Survivors of preterm birth are at high risk of pervasive cognitive and learning impairments, suggesting disrupted early brain development. The limits of viability for preterm birth encompass the third trimester of pregnancy, a "precritical period" of activity-dependent development characterized by the onset of spontaneous and evoked patterned electrical activity that drives neuronal maturation and formation of cortical circuits. Reduced background activity on electroencephalogram (EEG) is a sensitive marker of brain injury in human preterm infants that predicts poor neurodevelopmental outcome. We studied a rodent model of very early hypoxic-ischemic brain injury to investigate effects of injury on both general background and specific patterns of cortical activity measured with EEG. EEG background activity is depressed transiently after moderate hypoxia-ischemia with associated loss of spindle bursts.
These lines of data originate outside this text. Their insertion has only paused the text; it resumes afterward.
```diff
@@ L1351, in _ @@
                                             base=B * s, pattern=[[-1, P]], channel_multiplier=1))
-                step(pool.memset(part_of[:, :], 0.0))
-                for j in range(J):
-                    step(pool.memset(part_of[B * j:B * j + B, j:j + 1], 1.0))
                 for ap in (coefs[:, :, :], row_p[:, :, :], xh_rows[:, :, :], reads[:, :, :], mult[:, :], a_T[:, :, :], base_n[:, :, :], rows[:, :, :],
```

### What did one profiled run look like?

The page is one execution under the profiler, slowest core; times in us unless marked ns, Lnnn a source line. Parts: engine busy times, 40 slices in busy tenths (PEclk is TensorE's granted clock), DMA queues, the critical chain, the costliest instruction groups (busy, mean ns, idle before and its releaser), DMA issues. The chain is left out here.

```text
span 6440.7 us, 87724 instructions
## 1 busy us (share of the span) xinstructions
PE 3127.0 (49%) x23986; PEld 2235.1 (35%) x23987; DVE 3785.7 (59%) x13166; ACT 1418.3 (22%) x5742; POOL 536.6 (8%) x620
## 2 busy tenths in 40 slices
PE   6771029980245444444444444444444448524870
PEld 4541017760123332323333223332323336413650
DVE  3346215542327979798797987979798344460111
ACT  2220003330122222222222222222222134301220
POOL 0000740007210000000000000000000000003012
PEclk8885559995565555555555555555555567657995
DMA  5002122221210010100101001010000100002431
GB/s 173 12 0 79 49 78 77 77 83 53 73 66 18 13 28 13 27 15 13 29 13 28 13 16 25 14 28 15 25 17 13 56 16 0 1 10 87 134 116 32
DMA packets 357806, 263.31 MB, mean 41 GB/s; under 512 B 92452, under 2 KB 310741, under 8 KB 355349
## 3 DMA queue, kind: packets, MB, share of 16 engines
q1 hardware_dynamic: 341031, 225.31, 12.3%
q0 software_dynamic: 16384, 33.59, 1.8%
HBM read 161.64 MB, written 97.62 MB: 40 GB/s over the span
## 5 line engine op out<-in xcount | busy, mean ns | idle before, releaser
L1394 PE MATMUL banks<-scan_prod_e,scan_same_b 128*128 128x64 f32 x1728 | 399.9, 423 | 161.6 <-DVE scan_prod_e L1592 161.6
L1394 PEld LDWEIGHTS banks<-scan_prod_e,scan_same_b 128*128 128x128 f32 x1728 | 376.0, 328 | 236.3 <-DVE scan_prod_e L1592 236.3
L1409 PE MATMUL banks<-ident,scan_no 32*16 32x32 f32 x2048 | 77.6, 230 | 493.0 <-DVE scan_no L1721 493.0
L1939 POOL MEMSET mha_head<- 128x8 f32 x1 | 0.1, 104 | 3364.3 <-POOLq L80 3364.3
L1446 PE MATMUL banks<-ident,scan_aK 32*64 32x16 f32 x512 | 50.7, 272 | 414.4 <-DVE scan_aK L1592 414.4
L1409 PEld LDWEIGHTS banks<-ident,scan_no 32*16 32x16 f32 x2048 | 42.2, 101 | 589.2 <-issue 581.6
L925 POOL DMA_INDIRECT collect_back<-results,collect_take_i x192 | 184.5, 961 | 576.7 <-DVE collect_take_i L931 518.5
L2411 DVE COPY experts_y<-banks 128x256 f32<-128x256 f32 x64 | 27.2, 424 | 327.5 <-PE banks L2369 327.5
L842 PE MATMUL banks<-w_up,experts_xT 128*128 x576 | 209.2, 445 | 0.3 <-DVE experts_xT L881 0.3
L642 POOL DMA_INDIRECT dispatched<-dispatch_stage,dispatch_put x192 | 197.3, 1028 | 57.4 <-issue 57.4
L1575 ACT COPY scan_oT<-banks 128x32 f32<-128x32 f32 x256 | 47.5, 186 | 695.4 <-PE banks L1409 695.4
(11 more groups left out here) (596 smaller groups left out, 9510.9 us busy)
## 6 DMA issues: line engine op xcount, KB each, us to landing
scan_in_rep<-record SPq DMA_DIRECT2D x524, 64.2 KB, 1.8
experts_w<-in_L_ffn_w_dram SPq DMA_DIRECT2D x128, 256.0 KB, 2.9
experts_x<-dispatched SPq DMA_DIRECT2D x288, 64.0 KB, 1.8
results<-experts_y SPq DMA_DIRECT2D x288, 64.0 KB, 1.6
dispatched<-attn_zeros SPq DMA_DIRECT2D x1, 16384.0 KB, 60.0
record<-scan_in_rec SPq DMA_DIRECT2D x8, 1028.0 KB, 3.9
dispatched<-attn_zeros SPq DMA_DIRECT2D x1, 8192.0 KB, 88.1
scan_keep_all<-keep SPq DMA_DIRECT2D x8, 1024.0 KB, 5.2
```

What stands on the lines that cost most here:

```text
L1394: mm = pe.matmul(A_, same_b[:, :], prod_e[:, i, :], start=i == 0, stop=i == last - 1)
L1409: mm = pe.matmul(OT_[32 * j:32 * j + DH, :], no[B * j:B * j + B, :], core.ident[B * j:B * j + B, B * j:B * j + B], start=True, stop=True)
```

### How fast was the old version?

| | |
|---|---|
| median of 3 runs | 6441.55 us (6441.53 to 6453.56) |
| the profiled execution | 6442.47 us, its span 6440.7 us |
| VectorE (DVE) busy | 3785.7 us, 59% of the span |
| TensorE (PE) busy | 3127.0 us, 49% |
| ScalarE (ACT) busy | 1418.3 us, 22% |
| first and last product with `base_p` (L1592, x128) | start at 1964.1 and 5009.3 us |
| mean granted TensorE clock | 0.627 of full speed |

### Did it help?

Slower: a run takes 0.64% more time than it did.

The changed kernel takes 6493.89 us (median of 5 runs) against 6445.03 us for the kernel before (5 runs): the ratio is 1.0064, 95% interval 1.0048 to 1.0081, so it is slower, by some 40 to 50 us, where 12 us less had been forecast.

Depressed activity, in turn, is associated with delayed expression of glutamate receptor subunits and transporters. Cortical pyramidal neurons show reduced dendrite development and spine formation. Complementing previous observations in this model of impaired visual cortical plasticity, we find reduced somatosensory whisker barrel plasticity. Finally, EEG recordings from human premature newborns with brain injury demonstrate similar depressed background activity and loss of bursts in the spindle frequency band. Together, these findings suggest that abnormal development after early brain injury may result in part from disruption of specific forms of brain activity necessary for activity-dependent circuit development.

Significance statement

Preterm birth and term birth asphyxia result in brain injury from inadequate oxygen delivery and constitute a major and growing worldwide health problem. Poor outcomes are noted in a majority of very premature (<25 weeks gestation) newborns, resulting in death or life-long morbidity with motor, sensory, learning, behavioral, and language disabilities that limit academic achievement and well-being. Limited progress has been made to develop therapies that improve neurologic outcomes. The overall objective of this study is to understand the effect of early brain injury on activity-dependent brain development and cortical plasticity to develop new treatments that will optimize repair and recovery after brain injury.